Sexual violence refers to any sexual act committed against your will, ranging from pestering you into having sex all the way to rape. You may be forced to perform degrading sexual acts against your will. Physical violence against your breasts and genitals may also be sexual violence.
Sexual violence can be both physical and psychological; for example, your partner may do one or more of the following:

  • Have sex with you against your will.
  • Make unsolicited sexual remarks to you.
  • Touch you sexually against your will.
  • Pester you into having sex or force you to perform various types of sexual act.
  • Force you to watch pornography against your will.
  • Force you to have sex with multiple partners.
  • Put you in a situation where you feel unable to say no to sex. The victim may feel that the price of refusing sex will be too high.

Sweden has a consent law stating that sex must be voluntary; otherwise, it is a criminal offence.

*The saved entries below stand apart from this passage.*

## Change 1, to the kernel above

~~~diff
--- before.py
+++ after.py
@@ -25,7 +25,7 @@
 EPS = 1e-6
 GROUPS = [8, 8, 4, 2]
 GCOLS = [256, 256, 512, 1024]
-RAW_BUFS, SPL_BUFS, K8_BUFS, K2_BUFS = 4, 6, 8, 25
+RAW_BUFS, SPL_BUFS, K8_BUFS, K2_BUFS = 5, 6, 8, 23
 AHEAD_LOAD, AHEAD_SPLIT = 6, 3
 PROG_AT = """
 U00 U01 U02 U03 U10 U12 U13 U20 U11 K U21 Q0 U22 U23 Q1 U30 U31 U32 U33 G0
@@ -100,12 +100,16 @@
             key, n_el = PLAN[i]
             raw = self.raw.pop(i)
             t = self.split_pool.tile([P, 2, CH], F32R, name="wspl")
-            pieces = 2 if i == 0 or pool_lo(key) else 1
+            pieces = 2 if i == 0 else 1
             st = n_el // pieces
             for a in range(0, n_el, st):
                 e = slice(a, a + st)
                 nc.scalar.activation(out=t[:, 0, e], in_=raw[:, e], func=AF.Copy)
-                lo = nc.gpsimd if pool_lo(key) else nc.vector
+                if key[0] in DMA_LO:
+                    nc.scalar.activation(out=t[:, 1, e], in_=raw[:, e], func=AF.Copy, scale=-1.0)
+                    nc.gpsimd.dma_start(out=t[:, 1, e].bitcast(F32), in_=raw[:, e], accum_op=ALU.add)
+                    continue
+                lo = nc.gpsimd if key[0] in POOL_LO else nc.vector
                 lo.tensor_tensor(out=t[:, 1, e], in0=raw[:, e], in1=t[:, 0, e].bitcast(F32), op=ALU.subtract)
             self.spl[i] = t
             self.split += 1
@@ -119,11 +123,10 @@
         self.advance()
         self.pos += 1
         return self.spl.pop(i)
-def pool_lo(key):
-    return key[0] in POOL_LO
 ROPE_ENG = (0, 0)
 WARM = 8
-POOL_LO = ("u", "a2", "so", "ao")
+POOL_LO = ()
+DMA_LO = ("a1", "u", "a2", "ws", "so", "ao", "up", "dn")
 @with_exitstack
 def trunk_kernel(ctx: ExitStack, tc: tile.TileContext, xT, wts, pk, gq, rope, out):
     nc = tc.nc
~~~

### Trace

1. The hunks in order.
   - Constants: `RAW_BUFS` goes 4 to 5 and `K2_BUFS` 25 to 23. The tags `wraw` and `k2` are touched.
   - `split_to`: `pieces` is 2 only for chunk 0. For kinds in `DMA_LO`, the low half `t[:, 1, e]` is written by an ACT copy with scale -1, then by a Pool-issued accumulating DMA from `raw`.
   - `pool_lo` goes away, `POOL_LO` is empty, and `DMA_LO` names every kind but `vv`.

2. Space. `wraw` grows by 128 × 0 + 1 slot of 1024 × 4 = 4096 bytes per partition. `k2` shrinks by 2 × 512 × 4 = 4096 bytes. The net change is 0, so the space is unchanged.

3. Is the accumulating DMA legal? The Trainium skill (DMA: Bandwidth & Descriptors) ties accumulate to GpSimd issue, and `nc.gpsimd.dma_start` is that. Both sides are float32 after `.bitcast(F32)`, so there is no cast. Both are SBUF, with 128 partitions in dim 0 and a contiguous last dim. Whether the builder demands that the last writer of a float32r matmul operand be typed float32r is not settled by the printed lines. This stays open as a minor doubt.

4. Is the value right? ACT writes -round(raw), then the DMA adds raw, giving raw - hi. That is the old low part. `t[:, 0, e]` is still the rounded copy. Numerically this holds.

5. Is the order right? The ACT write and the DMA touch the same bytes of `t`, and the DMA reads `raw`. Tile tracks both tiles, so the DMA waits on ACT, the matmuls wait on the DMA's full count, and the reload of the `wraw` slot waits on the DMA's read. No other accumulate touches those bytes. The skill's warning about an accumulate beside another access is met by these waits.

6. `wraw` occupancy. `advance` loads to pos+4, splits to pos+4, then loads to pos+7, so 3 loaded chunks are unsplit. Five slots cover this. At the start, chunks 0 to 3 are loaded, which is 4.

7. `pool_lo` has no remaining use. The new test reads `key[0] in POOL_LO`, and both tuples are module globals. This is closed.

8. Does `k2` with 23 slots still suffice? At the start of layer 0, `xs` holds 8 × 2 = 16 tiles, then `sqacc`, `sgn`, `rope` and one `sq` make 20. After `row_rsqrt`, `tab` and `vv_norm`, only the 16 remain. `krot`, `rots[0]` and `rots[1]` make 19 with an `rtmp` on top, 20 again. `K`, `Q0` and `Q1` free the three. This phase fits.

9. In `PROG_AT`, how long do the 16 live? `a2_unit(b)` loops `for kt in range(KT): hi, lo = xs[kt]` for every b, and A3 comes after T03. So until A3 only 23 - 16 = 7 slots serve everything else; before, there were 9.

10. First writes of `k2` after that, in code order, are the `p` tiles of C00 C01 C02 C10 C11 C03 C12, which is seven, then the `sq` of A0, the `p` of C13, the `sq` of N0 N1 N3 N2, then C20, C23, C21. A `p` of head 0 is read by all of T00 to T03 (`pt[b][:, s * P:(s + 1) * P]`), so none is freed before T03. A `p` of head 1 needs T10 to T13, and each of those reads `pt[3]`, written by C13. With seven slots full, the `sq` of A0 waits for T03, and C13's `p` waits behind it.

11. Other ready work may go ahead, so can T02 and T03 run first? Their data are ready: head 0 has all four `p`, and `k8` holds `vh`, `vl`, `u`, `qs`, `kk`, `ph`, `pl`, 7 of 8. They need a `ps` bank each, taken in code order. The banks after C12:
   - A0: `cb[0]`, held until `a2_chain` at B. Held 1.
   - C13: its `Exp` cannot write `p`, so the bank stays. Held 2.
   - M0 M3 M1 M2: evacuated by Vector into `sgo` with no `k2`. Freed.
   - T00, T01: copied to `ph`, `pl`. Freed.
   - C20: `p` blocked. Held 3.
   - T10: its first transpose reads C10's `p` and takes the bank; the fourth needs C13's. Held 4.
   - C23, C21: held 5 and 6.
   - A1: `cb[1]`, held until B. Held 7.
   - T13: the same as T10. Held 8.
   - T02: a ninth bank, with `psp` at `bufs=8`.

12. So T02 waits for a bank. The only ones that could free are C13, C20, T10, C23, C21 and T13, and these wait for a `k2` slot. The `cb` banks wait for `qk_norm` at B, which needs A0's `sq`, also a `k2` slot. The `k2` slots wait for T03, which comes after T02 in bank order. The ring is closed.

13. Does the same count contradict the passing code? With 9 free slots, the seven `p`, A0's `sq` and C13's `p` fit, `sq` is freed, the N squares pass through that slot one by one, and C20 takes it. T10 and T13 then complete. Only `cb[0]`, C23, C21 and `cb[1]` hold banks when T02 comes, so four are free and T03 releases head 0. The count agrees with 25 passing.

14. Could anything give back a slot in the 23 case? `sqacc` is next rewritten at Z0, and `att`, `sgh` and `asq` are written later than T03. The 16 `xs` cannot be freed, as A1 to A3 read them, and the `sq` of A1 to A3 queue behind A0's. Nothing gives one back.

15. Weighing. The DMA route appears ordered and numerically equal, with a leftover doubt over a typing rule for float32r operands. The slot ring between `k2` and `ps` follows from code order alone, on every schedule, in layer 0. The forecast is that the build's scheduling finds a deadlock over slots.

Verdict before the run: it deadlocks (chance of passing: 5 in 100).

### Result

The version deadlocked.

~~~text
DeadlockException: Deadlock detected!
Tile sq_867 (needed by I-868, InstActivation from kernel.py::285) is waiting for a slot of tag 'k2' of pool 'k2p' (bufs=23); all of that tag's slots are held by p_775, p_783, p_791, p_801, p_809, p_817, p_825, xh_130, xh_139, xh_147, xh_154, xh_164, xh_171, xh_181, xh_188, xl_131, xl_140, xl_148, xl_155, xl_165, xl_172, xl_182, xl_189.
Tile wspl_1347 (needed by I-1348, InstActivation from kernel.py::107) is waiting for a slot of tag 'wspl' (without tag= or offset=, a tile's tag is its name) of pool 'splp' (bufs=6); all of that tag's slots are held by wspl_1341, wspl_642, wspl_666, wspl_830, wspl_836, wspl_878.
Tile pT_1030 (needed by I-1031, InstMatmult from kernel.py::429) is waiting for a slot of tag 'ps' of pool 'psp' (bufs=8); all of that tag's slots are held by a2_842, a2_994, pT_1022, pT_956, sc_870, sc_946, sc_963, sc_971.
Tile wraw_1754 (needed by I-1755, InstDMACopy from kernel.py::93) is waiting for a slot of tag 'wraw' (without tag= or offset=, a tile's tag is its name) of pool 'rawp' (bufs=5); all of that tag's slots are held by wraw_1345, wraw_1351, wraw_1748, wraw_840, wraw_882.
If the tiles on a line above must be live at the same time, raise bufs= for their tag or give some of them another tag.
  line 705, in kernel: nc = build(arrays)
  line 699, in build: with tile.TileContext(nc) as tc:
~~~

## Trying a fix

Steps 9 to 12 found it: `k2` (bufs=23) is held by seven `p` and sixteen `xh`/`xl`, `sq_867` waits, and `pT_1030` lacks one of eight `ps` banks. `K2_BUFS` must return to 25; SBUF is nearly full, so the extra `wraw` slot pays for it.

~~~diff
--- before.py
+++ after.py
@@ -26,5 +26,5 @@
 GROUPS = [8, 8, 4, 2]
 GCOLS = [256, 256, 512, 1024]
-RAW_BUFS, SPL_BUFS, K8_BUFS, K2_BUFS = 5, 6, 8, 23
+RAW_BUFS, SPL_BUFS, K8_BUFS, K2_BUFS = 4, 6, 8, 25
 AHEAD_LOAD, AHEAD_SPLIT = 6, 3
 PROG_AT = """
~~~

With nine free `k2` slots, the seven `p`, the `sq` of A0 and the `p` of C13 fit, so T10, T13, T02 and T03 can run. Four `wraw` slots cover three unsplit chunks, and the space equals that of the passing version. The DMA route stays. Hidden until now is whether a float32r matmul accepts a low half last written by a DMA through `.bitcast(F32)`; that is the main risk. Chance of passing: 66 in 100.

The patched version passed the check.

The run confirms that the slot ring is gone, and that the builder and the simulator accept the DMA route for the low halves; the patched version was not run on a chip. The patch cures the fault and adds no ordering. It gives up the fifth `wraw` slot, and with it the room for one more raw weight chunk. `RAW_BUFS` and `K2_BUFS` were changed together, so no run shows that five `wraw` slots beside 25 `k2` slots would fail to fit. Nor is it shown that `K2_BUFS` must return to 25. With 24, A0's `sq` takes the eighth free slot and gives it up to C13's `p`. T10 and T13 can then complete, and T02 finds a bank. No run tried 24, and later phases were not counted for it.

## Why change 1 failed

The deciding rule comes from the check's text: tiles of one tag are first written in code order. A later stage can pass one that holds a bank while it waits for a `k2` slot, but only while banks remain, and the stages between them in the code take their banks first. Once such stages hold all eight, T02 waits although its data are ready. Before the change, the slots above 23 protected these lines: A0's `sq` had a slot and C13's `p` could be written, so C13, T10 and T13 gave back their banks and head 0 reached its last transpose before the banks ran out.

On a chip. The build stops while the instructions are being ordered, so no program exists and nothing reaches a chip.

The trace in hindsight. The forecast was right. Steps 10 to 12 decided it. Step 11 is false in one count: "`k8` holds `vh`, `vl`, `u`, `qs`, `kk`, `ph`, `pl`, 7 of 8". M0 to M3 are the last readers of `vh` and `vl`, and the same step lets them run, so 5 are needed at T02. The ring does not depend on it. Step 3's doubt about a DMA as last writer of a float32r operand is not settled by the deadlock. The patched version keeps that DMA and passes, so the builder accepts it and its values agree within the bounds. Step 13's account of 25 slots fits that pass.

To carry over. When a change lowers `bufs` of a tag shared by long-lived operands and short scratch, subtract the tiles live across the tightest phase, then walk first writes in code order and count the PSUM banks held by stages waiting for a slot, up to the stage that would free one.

This means that, unless you actively consent to having sex, the offence is the same as if you had said no and your wishes were not respected.

Material violence

Material violence may involve destroying the family’s joint possessions, the partner’s personal property or the children’s toys. The perpetrator of violence may well select things of particular sentimental value to the partner or child in order to threaten, degrade and hurt them. They may also target things that their partner needs in their everyday life.

Economic violence

Economic violence means that the perpetrator controls the family’s finances and the partner’s money in such a way that the partner must ask for money for every purchase. It may also refer to the opposite relationship, where the partner is forced to pay for all household expenses while the perpetrator uses their money for their own pleasure and investments.

Violence against people with disabilities

People who are dependent on others for everyday nursing and care may also be subjected to neglect, such as the withholding of medication or being given a diet without sufficient nutrients.
This category of violence also includes one partner forcing the other to do things against their will or threatening them, keeping them confined at home or being in their home without permission.